Gas and babies don’t jive, in fact a gassy baby is very common, and can be caused by a number of factors. If your baby is formula fed, it could be the formula causing the gas. If your baby is breast fed, it could be the mother’s diet causing gas. If your baby is bottle fed, it could be the bottle has too many air bubbles, or they eat too quickly, or too slowly.
As your brain cools from the above statement, there is hope, there are a number of things you can try to help relieve your baby’s gas problems:
- Routine burping after feeding
- You could try changing their formula (best to do this with your pediatrician’s consent)
- The breastfeeding mother could change her diet to accommodate less gas producing foods
- Change the bottle your baby feeds from, it may be too restrictive or have too high a flow rate (this can often be accomplished by changing the bottle’s nipple size)
- Using a pacifier, although considered a “no no” for new babies that are still learning to breast feed (can cause nipple confusion)
- Swaddling a baby tightly (but not too tight of course) can help soothe a gassy baby
- Rocking and/or bouncing a baby that is swaddled can help mimic movement in the womb, which relaxes baby
- Bicycling your baby: Laying your baby on it’s back, and moving their legs in a bicycling motion relaxes the intestines and helps the gas get out
- Infant Gas drops: Simethicone can shrink gas bubbles, making them much easier for baby to pass (consult your doctor or pharmacist before starting simethicone to ensure proper dosage)
- Gripe water: Although homeopathic, Mommy’s Bliss Gripe Water contains fennel, ginger and sodium bicarbonate, which helps relieve gas in the stomach and can even help with some Colic symptoms (make sure your child has no allergies to the listed ingredients)
Teething, the first set of teeth your baby gets (primary teeth), can start occurring anytime between 3 months and 12 months of age. Some babies get very fussy while teething, and some aren’t affected at all. When your baby has a tooth about to pop through the gum line, they’ll experience soreness and swelling of the gums that starts 3 to 5 days before the tooth shows. Luckily, these symptoms quickly vanish the moment the tooth has made its appearance.

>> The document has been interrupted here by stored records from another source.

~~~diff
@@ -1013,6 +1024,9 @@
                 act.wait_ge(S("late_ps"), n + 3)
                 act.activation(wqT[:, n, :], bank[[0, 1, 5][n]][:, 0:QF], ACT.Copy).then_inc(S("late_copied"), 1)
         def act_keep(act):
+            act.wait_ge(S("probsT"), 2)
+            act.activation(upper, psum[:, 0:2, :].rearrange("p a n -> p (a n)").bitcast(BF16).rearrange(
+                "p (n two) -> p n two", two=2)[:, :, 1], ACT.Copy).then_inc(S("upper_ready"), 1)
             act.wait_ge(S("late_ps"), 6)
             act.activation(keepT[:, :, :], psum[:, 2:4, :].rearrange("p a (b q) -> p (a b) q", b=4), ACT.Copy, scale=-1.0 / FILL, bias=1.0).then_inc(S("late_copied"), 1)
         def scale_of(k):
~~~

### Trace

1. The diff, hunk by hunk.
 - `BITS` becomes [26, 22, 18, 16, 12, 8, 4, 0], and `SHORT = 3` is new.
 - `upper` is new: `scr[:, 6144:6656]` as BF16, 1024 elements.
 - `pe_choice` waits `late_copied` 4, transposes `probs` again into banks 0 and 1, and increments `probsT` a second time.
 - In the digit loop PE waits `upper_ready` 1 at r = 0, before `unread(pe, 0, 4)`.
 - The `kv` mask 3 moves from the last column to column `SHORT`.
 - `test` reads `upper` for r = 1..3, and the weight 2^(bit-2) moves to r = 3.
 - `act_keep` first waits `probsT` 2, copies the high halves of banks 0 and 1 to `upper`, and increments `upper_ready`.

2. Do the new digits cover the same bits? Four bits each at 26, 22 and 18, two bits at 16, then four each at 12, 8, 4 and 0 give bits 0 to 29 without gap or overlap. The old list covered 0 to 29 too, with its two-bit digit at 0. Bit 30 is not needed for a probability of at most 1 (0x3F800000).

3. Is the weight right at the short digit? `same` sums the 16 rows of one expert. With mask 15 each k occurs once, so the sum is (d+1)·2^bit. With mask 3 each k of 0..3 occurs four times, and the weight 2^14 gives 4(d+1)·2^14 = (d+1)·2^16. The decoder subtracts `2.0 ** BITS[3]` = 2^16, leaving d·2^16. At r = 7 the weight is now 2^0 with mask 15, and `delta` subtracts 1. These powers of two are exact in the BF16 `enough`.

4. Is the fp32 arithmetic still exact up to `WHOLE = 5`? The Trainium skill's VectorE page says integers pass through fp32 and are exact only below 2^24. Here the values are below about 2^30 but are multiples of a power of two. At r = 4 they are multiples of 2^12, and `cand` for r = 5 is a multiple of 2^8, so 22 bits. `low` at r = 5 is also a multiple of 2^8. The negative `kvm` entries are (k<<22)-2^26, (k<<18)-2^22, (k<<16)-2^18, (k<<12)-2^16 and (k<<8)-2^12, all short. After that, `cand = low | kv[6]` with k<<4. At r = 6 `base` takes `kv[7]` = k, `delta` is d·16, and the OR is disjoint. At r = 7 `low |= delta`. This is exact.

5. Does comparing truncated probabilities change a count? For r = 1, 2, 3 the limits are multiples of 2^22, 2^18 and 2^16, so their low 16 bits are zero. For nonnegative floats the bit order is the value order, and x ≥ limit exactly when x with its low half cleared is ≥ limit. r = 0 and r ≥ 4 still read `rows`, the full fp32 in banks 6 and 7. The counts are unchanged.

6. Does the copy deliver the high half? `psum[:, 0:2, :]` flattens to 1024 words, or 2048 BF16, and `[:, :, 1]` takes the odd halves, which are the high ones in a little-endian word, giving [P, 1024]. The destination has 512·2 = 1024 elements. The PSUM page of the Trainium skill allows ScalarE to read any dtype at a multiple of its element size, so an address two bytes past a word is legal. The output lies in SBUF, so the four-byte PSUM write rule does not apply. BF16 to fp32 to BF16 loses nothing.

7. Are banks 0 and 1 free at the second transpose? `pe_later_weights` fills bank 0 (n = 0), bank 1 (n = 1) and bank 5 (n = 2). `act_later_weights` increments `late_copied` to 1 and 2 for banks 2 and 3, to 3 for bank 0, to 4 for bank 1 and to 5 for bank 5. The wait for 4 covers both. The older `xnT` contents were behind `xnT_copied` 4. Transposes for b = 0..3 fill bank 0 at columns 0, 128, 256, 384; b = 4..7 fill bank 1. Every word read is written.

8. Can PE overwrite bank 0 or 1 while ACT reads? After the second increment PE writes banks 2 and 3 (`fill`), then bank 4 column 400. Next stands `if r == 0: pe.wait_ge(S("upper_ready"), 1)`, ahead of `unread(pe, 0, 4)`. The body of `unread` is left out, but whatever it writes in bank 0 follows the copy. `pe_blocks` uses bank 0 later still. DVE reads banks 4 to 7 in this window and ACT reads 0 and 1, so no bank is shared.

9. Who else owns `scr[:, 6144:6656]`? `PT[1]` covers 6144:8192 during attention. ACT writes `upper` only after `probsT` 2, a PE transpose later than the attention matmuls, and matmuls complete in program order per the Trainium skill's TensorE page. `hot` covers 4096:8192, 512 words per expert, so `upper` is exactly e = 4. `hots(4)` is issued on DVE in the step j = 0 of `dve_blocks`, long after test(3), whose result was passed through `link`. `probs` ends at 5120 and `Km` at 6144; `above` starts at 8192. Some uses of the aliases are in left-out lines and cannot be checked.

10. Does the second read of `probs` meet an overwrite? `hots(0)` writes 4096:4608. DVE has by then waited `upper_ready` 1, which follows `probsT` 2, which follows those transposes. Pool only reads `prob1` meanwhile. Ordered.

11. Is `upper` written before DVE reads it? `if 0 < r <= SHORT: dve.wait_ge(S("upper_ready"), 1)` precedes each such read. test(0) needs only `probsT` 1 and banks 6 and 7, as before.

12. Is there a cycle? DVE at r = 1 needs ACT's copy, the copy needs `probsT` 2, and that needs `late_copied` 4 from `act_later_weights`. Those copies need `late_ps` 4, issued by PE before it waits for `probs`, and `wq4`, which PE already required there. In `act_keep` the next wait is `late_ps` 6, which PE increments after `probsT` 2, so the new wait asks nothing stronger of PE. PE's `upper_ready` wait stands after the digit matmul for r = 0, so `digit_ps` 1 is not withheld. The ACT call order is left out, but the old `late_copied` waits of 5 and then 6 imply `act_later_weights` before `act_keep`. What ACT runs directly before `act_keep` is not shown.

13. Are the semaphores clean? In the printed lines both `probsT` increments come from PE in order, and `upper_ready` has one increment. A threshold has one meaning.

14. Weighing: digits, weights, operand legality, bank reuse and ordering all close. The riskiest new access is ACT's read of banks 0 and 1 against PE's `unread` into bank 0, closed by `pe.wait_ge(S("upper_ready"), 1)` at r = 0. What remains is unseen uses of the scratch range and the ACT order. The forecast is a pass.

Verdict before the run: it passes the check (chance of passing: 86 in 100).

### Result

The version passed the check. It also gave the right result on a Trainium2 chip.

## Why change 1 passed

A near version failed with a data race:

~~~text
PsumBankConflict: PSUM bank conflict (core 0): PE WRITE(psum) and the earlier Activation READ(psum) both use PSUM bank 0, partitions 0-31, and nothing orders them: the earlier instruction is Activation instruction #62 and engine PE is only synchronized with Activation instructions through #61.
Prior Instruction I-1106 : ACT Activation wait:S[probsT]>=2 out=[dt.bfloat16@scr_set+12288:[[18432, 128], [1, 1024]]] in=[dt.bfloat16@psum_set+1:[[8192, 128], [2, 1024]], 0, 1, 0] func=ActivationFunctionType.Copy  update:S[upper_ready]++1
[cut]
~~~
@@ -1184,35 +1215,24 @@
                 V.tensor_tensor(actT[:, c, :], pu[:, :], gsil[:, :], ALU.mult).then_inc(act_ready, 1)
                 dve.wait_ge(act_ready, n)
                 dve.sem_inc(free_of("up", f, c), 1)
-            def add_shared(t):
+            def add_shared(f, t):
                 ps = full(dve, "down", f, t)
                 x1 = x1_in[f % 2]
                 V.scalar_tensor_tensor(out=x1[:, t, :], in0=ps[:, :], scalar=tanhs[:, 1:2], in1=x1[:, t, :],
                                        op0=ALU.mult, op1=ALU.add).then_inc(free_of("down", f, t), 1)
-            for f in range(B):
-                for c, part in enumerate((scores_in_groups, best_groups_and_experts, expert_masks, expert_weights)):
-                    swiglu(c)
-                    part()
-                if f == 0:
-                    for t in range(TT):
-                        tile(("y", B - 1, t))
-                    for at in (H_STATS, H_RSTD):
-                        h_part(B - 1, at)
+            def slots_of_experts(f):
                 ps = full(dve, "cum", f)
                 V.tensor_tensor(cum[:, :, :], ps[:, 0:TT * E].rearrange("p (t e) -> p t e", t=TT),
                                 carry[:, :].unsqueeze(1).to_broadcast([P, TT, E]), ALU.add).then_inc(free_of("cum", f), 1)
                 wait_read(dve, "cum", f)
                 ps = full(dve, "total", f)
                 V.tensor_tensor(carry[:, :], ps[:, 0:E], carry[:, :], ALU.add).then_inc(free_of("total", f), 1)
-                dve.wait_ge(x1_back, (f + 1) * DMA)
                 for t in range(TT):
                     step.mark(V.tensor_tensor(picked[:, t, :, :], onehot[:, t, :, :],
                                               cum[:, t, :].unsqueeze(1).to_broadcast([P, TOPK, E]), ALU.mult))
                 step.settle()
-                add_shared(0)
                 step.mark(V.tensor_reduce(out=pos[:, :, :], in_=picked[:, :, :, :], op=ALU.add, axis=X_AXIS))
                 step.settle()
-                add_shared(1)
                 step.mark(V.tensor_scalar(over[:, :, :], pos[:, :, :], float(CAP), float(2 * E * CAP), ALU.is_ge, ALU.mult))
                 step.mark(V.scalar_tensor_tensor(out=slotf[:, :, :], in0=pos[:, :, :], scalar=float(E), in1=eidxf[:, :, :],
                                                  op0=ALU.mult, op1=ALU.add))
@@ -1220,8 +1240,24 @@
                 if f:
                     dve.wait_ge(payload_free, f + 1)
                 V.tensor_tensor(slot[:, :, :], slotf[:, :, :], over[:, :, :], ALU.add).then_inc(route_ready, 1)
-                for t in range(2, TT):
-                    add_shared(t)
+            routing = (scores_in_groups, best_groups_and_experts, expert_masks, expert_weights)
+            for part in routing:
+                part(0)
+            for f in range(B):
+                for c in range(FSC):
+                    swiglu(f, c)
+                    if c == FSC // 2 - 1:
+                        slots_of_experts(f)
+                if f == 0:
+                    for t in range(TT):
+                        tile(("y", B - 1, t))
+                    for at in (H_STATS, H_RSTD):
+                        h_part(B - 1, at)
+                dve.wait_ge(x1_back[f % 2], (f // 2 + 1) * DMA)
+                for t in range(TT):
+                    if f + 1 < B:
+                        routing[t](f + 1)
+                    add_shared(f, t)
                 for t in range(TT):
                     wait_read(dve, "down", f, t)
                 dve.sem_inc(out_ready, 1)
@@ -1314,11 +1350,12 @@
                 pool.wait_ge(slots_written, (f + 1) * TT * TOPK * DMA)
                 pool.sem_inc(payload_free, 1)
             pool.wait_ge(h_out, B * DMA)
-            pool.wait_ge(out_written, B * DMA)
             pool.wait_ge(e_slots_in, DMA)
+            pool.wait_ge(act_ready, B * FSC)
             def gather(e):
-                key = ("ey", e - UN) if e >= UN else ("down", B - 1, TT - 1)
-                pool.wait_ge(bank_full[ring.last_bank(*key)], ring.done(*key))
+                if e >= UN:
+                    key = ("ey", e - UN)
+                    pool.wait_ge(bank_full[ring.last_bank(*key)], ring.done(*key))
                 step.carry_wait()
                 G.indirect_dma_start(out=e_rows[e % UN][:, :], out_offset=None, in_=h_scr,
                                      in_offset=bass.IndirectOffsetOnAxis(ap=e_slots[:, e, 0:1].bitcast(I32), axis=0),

You may be wondering, what can I give my baby to help with teething? The short answer is nothing, it’s just a natural process that you have to let play out. There are, however, tricks to help make baby more comfortable during this process:
- Gently rub your baby’s gums with your finger (after you’ve cleaned it of course) or use a teething ring
- Provide objects specifically made for a baby to chew on during teething, such as a teething ring
- Wet with clean water and place the teething ring in the freezer, let it get good and cold, then give it to the baby to chew on.
- If teething rings aren’t helping, you can give your little one Tylenol or Motrin. Be sure to check with your doctor or pharmacist before administering pain reliever to ensure age appropriateness and accurate dosing.
NEVER GIVE A BABY, OR ANYONE UNDER THE AGE OF 20, ASPIRIN*
*According to WebMD, Reye Syndrome has been linked to children who have recently had chickenpox, a cold, or flu and taken aspirin.